Statistics (April 2025 – March 2026)
- Passengers: 98,559 (▼25.1%)
- Aircraft movements: 20,821 (▼12.8%)
- Cargo tonnage: 236.2 (▼6.7%)
- Source: AAI

= Juhu Aerodrome =

Juhu Aerodrome is located in Juhu, an upmarket residential suburb of Mumbai, Maharashtra, India. It is served primarily by general aviation aircraft and helicopters. It was founded in 1928 as one of India's first civil aviation airport, 4 years after the Netaji Subhash Chandra Bose International Airport (CCU) was opened

In 1932, JRD Tata landed at the Juhu Aerodrome, inaugurating India's first scheduled commercial mail service. Juhu served as the city's primary airport during and up to World War II. In 1948, commercial operations were moved to the much larger RAF Santa Cruz (now Chhatrapati Shivaji Maharaj International Airport; CSMIA) which was built 2 km east of Juhu aerodrome during the war.

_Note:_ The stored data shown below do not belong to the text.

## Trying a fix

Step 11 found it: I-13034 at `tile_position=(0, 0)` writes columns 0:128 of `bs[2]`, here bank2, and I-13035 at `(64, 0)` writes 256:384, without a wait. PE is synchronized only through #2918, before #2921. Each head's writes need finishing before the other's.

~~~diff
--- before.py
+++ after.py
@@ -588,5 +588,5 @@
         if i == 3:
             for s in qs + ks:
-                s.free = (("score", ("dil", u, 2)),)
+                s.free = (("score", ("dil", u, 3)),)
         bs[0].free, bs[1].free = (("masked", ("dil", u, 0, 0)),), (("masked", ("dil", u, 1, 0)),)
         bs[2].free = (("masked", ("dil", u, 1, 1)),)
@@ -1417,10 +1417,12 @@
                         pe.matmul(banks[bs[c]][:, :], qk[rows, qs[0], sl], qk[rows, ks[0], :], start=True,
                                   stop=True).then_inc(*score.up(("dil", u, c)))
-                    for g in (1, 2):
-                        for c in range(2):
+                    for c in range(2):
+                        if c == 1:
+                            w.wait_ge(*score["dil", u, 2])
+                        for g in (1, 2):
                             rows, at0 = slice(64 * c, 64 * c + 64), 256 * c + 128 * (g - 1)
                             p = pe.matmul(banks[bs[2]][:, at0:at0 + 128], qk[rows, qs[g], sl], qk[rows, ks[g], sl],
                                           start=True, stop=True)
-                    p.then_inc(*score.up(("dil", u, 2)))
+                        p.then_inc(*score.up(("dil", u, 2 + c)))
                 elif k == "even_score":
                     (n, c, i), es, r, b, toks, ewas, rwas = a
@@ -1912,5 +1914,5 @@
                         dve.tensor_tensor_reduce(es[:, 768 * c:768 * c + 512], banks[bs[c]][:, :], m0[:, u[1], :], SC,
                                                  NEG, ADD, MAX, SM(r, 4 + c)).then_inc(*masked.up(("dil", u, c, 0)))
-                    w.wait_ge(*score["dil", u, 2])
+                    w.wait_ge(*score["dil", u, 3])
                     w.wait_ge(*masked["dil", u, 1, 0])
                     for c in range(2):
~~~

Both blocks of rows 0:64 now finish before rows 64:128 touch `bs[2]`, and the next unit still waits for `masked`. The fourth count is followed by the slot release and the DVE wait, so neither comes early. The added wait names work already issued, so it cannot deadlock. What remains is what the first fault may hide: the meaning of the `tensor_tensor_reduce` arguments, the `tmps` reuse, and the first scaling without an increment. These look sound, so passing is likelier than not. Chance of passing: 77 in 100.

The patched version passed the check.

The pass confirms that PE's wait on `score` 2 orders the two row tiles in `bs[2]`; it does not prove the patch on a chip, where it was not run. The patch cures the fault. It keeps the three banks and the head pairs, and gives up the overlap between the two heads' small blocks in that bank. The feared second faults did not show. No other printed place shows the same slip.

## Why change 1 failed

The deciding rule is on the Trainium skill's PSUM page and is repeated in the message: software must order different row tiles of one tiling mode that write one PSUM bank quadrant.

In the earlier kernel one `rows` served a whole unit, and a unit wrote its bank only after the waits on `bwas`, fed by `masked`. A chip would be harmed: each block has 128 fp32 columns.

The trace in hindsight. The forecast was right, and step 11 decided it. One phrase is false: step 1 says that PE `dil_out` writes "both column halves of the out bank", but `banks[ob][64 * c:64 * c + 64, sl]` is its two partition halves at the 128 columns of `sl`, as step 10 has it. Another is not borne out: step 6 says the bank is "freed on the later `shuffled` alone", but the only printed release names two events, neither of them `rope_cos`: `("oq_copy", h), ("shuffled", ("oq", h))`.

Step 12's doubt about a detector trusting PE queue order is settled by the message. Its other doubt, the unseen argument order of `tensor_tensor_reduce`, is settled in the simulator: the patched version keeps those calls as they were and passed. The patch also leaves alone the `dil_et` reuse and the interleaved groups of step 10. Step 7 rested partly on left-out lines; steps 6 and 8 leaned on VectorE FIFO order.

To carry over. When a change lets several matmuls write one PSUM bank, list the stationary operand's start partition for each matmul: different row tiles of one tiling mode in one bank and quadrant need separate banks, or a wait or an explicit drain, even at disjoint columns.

Today, the aerodrome handles all helicopter operations out of Mumbai. It also hosts the Bombay Flying Club and several executive and light aircraft and gliders. In 2010, the Airports Authority of India (AAI), which runs the airport, proposed to extend the runway 08/26 into the sea to allow larger aircraft to land, however permission for this was denied by the Ministry of Environment and Forests. With the New Coastal Regulation Zone (CRZ) rules of 2011 permitting roads on stilts, the Airports Authority of India announced in January 2012 that it would once again pursue its plan of extending the runway at Juhu Aerodrome into the sea.

==History==
The aerodrome started off as an unpaved airfield in 1928, when it took over the role of Bombay's primary airfield from the Kalyan Airstrip which was built in the early 1920s. It was used by the then newly established Bombay Flying Club for teaching, joy-rides, and air travel. The activities of the club were limited by the fact that the aerodrome at Juhu was not suitable during the monsoon. Much progress had been made in the layout of the ground of the aerodrome by 1932, although the ground was still not fit for use during that year's monsoon. J. R. D. Tata, the father of civil aviation in India, made his maiden voyage to Juhu Airport from Drigh Road Airstrip in Karachi, via Ahmedabad, on 15 October 1932 carrying mail in a Puss Moth aircraft.
The Tata Airmail Service, as it was called, continued on to Pune, Bellary, and Madras. This was the birth of Air India, which, in 1932, was based here out of a hut with a palm-thatched roof and had 1 pilot and 2 apprentice mechanics with 2-piston-engined aircraft, a Puss Moth and a Leopard Moth. Two bitumen runways - one aligned East - West, and the others North-Northwest - South-Southeast, were laid in 1936. During the monsoons, operations had to be shifted to Poona due to water logging. A third runway was planned for construction in 1939 but this never occurred. It served as the city's airport up to and during World War II.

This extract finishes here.